DPR Luncurkan Aplikasi Kegiatan Reses, Masyarakat Bisa Cek Langsung Kegiatan Anggota Dewan
Lewat aplikasi tersebut publik bisa memantau kegiatan apa saja dilakukan anggota secara transparan.
Dewan Perwakilan Rakyat (DPR) sedang membuat aplikasi laporan kegiatan reses anggota dewan atau saat turun ke daerah pemilihan (Dapil) menemui masyarakat. Lewat aplikasi tersebut publik bisa memantau kegiatan apa saja dilakukan anggota secara transparan.
"Kita sudah bikin aplikasi nih, mudah-mudahan sudah jadi. Jadi, kalau mereka klik mau anggota DPR siapa, dari partai apa, kegiatan resesnya apa, dan di mana saja,” kata Wakil Ketua DPR Sufmi Dasco kepada wartawan, Minggu (11/10).
Menurut Dasco, seluruh anggota DPR nantinya wajib mengunggah atau melaporkan kegiatan lewat aplikasi tersebut. Apabila ada kegiatan kurang, maka akan dievaluasi Mahkamah Kehormatan Dewan (MKD).
"Kalau dia (kegiatannya) kurang atau enggak ini, nanti MKD yang evaluasi, kalau ada yang laporin," kata Dasco.
Dana Reses DPR Naik
Sebelumnya, Wakil Ketua DPR Sufmi Dasco Ahmad bersuara soal kabar dana reses naik bagi setiap wakil rakyat periode 2024-2029. Dari periode sebelumnya Rp400 juta menjadi Rp702 juta.
Menurut Dasco, dana itu bukan naik namun mengalami penyesuaian seiring dengan bertambahnya indeks kegiatan dan jumlah titik kunjungan. Sehingga dana reses diusulkan mengalami penyesuaian menjadi Rp702 juta.
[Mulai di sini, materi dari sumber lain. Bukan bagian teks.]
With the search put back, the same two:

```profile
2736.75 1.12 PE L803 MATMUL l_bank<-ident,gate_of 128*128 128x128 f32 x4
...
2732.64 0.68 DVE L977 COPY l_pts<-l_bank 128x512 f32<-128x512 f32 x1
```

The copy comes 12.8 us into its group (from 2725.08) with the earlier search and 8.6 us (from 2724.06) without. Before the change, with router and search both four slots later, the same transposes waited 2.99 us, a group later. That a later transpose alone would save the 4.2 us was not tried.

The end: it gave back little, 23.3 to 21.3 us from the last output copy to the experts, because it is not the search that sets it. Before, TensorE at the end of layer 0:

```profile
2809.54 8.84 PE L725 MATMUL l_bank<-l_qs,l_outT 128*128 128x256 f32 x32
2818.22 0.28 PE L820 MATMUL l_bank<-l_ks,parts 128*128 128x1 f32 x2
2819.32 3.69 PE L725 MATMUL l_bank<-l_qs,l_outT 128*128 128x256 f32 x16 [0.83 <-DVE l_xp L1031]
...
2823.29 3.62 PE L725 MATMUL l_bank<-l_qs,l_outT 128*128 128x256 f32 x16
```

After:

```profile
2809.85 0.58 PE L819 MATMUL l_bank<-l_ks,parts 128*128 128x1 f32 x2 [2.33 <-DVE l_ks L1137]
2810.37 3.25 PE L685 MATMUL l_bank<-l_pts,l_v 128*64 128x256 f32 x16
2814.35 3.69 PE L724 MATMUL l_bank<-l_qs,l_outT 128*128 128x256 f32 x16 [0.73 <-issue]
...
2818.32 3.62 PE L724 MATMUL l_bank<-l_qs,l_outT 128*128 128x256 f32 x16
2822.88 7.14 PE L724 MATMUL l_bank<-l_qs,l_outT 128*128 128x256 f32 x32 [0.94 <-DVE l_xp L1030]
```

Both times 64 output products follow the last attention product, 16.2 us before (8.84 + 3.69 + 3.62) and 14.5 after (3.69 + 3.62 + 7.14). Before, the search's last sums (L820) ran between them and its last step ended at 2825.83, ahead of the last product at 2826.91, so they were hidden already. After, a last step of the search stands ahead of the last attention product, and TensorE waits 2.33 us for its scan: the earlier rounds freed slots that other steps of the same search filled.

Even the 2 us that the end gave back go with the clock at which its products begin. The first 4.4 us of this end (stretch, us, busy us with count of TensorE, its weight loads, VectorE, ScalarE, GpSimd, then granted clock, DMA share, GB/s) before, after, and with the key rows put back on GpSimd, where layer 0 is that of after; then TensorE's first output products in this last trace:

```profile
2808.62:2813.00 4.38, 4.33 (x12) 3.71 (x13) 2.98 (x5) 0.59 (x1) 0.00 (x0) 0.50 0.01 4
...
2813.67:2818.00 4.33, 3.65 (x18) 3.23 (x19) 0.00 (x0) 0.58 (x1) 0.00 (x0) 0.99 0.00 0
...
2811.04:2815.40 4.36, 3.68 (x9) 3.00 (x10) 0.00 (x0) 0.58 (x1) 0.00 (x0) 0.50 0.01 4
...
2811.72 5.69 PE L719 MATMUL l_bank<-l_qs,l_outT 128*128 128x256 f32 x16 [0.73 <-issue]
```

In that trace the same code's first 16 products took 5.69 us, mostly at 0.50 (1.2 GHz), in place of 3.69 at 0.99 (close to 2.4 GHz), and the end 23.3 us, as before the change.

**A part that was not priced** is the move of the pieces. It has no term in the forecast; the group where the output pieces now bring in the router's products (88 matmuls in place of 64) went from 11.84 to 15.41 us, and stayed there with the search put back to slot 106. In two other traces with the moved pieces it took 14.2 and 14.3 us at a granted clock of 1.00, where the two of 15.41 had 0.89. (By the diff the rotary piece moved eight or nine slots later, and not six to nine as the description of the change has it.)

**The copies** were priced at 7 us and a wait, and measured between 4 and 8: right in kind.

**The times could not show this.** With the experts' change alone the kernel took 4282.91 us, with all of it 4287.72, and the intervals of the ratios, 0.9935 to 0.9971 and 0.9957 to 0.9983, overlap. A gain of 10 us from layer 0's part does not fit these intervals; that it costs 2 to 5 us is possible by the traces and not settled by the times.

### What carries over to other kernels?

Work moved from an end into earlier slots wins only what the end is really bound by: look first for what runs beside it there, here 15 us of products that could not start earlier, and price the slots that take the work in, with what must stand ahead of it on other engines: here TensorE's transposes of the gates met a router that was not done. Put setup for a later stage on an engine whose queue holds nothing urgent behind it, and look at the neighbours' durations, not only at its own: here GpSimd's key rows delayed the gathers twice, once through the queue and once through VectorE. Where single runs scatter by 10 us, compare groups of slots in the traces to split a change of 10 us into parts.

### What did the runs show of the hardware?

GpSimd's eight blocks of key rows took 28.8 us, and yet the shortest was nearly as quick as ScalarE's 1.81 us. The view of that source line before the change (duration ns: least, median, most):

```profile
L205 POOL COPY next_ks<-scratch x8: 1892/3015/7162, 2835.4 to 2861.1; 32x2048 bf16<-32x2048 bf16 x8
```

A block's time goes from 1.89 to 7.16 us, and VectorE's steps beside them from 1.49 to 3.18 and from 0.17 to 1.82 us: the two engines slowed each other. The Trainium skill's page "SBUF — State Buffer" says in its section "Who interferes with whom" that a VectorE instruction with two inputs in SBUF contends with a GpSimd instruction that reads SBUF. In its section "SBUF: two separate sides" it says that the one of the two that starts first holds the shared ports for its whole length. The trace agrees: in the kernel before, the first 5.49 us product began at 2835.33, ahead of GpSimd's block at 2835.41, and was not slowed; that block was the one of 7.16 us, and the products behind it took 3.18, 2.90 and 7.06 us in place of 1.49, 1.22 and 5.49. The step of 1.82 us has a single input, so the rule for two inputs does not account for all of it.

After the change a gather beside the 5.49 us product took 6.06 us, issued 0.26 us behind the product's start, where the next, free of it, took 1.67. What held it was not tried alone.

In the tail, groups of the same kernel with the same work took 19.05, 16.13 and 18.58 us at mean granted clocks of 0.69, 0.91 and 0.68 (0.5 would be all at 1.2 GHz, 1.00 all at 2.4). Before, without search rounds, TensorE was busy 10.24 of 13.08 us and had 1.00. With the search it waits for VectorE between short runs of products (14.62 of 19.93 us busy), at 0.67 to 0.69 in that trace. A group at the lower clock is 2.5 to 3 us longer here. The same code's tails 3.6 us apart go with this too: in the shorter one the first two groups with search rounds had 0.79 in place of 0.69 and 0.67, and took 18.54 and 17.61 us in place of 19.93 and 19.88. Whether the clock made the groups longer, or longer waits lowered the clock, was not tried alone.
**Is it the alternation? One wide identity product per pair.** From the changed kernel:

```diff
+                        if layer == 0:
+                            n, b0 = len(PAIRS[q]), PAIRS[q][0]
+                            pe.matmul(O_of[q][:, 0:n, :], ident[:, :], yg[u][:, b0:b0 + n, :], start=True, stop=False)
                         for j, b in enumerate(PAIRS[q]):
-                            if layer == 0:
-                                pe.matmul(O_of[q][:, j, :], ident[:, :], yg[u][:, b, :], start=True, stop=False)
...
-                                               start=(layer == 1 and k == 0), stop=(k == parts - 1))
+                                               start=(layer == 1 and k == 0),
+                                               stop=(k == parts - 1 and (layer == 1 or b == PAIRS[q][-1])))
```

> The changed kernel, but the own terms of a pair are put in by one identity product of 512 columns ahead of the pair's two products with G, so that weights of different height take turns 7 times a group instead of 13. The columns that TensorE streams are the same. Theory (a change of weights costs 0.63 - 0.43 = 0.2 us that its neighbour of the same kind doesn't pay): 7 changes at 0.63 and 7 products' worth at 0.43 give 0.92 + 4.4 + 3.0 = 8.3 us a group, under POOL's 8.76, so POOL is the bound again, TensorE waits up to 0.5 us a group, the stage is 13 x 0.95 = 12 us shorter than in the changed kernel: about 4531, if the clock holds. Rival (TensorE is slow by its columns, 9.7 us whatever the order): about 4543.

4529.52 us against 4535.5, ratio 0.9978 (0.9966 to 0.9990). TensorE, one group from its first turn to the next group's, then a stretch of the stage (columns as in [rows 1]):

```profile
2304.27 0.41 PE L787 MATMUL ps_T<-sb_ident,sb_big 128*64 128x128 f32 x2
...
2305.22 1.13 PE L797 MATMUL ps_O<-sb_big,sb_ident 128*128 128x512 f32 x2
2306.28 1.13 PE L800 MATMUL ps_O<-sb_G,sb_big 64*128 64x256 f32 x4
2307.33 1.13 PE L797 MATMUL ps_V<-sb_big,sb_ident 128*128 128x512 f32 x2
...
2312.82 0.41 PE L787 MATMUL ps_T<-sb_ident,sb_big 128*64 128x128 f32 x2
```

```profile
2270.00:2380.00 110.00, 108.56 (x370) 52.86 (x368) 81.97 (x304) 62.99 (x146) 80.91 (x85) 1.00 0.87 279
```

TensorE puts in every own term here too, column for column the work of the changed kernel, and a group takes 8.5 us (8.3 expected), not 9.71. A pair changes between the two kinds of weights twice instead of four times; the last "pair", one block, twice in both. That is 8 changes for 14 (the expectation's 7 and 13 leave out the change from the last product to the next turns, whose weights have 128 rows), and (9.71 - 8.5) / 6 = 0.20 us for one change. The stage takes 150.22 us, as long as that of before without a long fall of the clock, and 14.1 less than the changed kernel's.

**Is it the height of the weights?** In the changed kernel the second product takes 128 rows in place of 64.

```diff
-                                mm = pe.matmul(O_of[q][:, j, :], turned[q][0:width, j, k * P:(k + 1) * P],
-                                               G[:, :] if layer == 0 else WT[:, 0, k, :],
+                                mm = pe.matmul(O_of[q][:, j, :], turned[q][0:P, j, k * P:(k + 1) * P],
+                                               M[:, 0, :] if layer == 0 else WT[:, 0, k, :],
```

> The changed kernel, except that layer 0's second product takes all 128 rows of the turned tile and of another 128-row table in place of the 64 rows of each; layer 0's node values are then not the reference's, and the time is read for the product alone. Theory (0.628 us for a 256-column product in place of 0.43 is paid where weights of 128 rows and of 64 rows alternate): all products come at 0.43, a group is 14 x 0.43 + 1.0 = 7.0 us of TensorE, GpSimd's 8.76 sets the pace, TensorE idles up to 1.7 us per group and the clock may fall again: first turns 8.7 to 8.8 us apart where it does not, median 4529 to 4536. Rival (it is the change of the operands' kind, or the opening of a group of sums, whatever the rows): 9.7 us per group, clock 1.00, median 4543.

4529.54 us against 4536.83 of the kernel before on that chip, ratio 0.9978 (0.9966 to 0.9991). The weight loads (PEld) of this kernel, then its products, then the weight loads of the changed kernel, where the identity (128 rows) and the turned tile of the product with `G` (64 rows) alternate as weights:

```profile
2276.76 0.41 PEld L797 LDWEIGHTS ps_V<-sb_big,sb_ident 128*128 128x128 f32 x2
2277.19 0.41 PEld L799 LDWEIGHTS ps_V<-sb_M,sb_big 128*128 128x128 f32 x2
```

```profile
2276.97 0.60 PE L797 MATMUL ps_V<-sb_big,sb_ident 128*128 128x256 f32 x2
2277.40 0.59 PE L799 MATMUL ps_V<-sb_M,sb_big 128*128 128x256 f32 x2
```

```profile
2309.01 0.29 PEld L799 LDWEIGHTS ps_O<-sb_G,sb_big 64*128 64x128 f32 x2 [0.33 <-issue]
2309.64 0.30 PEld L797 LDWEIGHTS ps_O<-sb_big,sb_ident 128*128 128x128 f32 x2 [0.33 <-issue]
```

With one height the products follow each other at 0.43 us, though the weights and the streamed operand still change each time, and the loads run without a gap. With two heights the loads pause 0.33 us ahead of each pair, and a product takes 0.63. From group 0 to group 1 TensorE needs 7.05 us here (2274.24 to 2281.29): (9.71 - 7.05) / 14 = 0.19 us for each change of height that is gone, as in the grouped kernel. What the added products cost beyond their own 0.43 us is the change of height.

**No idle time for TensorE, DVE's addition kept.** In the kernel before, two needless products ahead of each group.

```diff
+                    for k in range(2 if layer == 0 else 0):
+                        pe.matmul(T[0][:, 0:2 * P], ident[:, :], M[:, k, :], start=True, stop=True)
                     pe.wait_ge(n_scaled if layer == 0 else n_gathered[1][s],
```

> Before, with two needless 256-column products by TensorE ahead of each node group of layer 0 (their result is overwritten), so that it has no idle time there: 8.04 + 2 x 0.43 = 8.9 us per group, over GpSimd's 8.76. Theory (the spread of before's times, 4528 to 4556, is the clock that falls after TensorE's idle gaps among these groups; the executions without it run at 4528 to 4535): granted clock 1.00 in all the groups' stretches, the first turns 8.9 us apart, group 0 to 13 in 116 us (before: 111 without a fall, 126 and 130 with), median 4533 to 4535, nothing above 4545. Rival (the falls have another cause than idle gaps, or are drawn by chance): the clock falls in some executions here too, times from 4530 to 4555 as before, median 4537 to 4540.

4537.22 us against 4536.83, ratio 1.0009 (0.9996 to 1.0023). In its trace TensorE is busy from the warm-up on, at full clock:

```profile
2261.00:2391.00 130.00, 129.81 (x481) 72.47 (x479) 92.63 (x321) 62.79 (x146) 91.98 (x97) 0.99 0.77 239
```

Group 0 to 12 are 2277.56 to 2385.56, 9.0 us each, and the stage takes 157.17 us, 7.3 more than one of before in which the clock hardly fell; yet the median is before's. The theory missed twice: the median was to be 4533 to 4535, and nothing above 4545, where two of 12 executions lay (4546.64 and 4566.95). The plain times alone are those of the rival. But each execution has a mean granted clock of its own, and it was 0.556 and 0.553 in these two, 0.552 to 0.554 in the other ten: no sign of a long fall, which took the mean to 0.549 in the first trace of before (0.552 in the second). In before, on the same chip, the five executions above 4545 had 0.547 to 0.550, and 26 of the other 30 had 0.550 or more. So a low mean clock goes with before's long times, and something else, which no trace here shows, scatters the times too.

"Sekretariat Jenderal 2024-2029 itu diputuskan bahwa indeks kegiatan dan titik reses itu jumlah kunjungannya ditambah, di dapilnya (para anggota dewan). Jadi hal itu (menjadi) kebijakan baru periode ini," ujar Dasco kepada awak media di Jakarta, Sabtu (11/9).
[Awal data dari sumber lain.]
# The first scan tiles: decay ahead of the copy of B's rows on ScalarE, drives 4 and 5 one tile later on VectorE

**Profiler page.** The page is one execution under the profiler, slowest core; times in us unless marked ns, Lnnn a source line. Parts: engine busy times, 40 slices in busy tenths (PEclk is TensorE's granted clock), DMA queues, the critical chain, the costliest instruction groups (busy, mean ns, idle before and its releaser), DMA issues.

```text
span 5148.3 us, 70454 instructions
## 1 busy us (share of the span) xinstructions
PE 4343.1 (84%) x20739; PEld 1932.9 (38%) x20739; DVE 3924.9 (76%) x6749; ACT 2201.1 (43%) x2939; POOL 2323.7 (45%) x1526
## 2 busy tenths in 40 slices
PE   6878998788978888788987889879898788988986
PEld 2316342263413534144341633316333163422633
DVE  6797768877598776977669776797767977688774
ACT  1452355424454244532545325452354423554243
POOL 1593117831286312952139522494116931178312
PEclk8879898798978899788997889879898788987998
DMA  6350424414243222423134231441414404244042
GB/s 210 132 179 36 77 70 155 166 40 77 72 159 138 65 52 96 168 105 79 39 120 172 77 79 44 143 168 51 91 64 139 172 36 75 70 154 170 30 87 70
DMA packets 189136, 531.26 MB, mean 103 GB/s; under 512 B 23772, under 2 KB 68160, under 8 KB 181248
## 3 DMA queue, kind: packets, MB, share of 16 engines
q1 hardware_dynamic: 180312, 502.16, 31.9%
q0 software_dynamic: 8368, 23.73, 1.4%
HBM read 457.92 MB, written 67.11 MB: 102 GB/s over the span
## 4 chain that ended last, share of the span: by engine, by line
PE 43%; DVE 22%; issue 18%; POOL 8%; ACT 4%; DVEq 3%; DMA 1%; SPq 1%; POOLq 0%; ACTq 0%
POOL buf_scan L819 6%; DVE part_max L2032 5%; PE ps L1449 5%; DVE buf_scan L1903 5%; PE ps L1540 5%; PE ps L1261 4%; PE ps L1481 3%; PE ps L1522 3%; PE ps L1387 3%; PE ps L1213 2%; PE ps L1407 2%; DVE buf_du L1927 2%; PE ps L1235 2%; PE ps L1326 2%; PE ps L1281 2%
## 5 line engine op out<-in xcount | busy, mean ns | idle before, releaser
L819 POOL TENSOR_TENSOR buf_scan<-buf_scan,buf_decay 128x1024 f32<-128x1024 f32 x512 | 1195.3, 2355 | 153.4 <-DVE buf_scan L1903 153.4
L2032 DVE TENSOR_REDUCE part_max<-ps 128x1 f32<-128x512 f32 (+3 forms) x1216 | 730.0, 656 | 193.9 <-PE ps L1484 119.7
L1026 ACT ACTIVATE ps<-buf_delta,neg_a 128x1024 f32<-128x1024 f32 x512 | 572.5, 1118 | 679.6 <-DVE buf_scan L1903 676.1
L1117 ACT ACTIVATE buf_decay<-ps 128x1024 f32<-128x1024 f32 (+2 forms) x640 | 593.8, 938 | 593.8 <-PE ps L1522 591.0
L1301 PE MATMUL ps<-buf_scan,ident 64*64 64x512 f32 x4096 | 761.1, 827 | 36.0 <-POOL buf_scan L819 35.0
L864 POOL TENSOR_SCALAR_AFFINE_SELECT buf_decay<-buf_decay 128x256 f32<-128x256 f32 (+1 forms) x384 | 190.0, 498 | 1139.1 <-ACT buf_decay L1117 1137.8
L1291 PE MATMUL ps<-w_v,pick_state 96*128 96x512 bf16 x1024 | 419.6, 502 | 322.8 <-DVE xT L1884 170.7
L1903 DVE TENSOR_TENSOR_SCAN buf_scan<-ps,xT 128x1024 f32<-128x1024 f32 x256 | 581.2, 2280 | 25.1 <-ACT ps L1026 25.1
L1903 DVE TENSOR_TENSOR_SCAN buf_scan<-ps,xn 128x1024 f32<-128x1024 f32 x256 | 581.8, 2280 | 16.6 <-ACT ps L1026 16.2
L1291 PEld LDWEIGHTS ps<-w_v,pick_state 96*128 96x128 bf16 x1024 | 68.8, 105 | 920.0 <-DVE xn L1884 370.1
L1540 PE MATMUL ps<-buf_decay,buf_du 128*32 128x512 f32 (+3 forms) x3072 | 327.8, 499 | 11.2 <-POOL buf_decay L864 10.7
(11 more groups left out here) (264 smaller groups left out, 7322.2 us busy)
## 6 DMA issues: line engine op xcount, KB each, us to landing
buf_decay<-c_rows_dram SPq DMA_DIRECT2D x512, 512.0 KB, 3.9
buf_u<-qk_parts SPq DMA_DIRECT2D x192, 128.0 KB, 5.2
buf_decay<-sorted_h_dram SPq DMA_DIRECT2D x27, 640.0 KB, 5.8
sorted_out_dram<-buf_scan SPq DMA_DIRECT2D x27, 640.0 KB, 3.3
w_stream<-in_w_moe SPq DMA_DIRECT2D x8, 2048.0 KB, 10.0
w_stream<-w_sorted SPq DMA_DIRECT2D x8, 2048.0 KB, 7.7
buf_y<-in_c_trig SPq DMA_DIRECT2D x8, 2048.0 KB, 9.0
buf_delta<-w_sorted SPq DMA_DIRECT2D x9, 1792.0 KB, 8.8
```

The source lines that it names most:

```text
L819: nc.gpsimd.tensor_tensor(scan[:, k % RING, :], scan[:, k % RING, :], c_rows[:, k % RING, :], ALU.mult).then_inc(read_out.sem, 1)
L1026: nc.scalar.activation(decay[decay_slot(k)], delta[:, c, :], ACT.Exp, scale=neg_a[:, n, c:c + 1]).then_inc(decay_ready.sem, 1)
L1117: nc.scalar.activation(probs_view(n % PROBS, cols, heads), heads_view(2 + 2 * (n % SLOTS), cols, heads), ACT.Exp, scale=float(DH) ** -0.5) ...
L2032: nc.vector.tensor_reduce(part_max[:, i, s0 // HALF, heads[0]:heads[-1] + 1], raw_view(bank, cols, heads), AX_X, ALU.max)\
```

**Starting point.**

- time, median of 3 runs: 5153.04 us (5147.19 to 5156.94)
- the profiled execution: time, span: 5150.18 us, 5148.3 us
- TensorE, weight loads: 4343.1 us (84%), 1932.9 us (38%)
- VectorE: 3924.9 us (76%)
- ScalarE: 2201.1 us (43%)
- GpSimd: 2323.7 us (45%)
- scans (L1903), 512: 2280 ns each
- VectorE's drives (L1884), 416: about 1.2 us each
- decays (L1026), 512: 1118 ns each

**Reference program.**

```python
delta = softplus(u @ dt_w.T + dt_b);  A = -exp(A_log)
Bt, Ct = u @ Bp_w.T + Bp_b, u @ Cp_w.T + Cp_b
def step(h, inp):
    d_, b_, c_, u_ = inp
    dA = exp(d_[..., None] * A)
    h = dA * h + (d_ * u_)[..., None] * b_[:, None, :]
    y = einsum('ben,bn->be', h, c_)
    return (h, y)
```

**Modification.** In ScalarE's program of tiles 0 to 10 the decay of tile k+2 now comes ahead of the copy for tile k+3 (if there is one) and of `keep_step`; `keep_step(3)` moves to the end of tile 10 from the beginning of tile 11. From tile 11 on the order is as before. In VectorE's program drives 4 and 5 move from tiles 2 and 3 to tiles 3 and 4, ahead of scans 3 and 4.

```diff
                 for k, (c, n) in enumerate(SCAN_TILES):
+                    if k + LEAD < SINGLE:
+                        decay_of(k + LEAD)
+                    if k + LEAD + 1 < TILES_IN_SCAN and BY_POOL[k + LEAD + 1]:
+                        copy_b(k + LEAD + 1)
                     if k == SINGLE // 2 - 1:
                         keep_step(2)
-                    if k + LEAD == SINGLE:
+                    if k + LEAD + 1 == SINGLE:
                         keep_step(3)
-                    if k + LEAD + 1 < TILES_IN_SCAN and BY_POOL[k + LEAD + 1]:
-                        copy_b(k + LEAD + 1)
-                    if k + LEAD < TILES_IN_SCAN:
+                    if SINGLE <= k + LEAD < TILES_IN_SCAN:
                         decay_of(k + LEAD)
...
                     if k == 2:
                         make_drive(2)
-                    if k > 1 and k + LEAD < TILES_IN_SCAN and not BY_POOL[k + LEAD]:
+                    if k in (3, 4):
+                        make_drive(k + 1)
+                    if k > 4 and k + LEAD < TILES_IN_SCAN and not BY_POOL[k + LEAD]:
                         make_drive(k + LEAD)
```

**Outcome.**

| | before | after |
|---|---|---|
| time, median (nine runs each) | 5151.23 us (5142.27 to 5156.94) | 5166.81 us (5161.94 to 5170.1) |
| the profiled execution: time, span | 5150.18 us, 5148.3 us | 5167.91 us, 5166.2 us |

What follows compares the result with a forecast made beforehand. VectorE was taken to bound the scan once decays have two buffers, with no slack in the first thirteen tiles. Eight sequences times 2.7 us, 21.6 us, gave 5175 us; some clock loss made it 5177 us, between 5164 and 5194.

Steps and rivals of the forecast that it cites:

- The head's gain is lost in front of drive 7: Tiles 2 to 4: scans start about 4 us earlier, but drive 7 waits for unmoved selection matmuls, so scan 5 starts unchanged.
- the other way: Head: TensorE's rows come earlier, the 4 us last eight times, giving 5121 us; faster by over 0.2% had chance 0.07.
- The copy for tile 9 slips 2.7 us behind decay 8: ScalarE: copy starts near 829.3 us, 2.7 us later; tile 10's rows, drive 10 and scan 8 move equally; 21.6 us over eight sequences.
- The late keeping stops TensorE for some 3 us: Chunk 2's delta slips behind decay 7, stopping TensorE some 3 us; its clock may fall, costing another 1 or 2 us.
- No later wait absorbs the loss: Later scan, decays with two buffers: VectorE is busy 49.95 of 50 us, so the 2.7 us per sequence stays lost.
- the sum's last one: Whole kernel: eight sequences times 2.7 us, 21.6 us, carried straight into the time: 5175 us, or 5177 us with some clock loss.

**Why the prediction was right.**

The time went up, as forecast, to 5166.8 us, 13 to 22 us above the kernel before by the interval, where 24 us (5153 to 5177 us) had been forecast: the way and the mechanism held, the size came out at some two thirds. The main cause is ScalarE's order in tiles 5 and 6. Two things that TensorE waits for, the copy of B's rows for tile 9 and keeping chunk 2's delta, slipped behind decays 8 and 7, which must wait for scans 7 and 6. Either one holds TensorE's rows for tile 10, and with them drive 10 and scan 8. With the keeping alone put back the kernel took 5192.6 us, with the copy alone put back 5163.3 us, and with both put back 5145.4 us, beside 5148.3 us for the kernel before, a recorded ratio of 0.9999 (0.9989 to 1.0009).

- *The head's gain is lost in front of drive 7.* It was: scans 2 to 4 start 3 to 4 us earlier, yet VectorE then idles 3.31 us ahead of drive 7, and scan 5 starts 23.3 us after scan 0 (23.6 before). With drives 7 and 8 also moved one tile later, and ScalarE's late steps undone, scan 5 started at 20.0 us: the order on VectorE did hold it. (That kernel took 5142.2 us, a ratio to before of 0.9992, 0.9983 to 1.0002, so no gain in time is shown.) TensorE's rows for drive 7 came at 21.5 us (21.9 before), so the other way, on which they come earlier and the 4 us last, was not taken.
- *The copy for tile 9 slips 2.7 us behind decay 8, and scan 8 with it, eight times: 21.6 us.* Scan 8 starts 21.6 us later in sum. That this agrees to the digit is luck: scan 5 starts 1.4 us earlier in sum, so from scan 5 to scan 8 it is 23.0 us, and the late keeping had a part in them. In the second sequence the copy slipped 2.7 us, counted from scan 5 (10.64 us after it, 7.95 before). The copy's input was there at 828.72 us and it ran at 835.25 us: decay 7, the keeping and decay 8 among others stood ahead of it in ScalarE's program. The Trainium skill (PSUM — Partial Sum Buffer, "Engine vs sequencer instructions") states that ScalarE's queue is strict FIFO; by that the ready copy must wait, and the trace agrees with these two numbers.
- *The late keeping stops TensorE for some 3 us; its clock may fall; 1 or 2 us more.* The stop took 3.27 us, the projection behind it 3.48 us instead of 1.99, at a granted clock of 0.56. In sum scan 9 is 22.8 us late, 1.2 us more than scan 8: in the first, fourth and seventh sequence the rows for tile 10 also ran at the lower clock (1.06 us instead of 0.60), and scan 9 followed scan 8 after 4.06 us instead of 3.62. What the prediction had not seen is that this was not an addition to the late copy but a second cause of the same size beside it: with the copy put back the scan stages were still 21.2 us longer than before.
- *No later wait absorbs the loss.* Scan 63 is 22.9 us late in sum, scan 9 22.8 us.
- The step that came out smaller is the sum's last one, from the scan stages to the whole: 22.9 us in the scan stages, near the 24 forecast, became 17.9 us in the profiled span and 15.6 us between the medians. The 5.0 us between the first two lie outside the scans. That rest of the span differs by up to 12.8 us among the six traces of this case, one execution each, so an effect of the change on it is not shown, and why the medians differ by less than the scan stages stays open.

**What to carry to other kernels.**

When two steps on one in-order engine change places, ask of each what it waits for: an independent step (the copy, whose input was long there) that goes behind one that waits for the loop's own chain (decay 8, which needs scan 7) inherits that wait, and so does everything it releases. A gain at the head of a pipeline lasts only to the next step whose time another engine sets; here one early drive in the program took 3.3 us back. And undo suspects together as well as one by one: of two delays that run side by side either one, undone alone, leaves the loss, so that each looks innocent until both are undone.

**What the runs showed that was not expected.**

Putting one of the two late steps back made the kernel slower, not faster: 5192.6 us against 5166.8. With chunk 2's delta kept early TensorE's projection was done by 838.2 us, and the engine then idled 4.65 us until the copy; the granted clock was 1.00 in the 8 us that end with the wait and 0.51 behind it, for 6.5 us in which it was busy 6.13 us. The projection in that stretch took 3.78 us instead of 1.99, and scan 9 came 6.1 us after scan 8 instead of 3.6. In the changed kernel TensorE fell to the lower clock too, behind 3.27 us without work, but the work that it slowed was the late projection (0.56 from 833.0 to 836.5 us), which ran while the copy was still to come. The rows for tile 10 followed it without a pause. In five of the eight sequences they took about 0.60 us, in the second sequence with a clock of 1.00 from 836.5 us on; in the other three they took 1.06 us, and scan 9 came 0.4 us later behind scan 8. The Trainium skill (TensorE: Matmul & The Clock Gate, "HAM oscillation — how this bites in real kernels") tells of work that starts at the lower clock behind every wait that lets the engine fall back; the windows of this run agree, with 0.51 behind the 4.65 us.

Dari keputusan itu, Dasco mengatakan, sejak Januari 2025, pihak Sekretariat Jenderal DPR RI mengusulkan dana reses disesuaikan menjadi Rp702 juta per anggota kepada Kementerian Keuangan. Namun hal itu baru disetujui pada Mei 2025.
"Karena (angka Rp702 juta) baru disetujui bulan Mei 2025 maka dari Januari sampai Mei masih pakai Rp400 juta, tapi bukan tiap bulan ini ya, ini (dana) reses. Jadi memang kita bukan naik tapi ada penambahan indeks dan penambahan titik. Karena itu, sejak Januari-Mei 2025, dana reses anggota masih menggunakan besaran periode sebelumnya, yaitu Rp400 juta," Dasco menandasi.
Sebagai informasi, dana reses adalah dana yang membiayai kegiatan anggota dewan selama masa reses. Reses adalah kegiatan anggota dewan di luar sidang ketika mereka kembali ke daerah pemilihannya (dapil) untuk menyerap aspirasi masyarakat.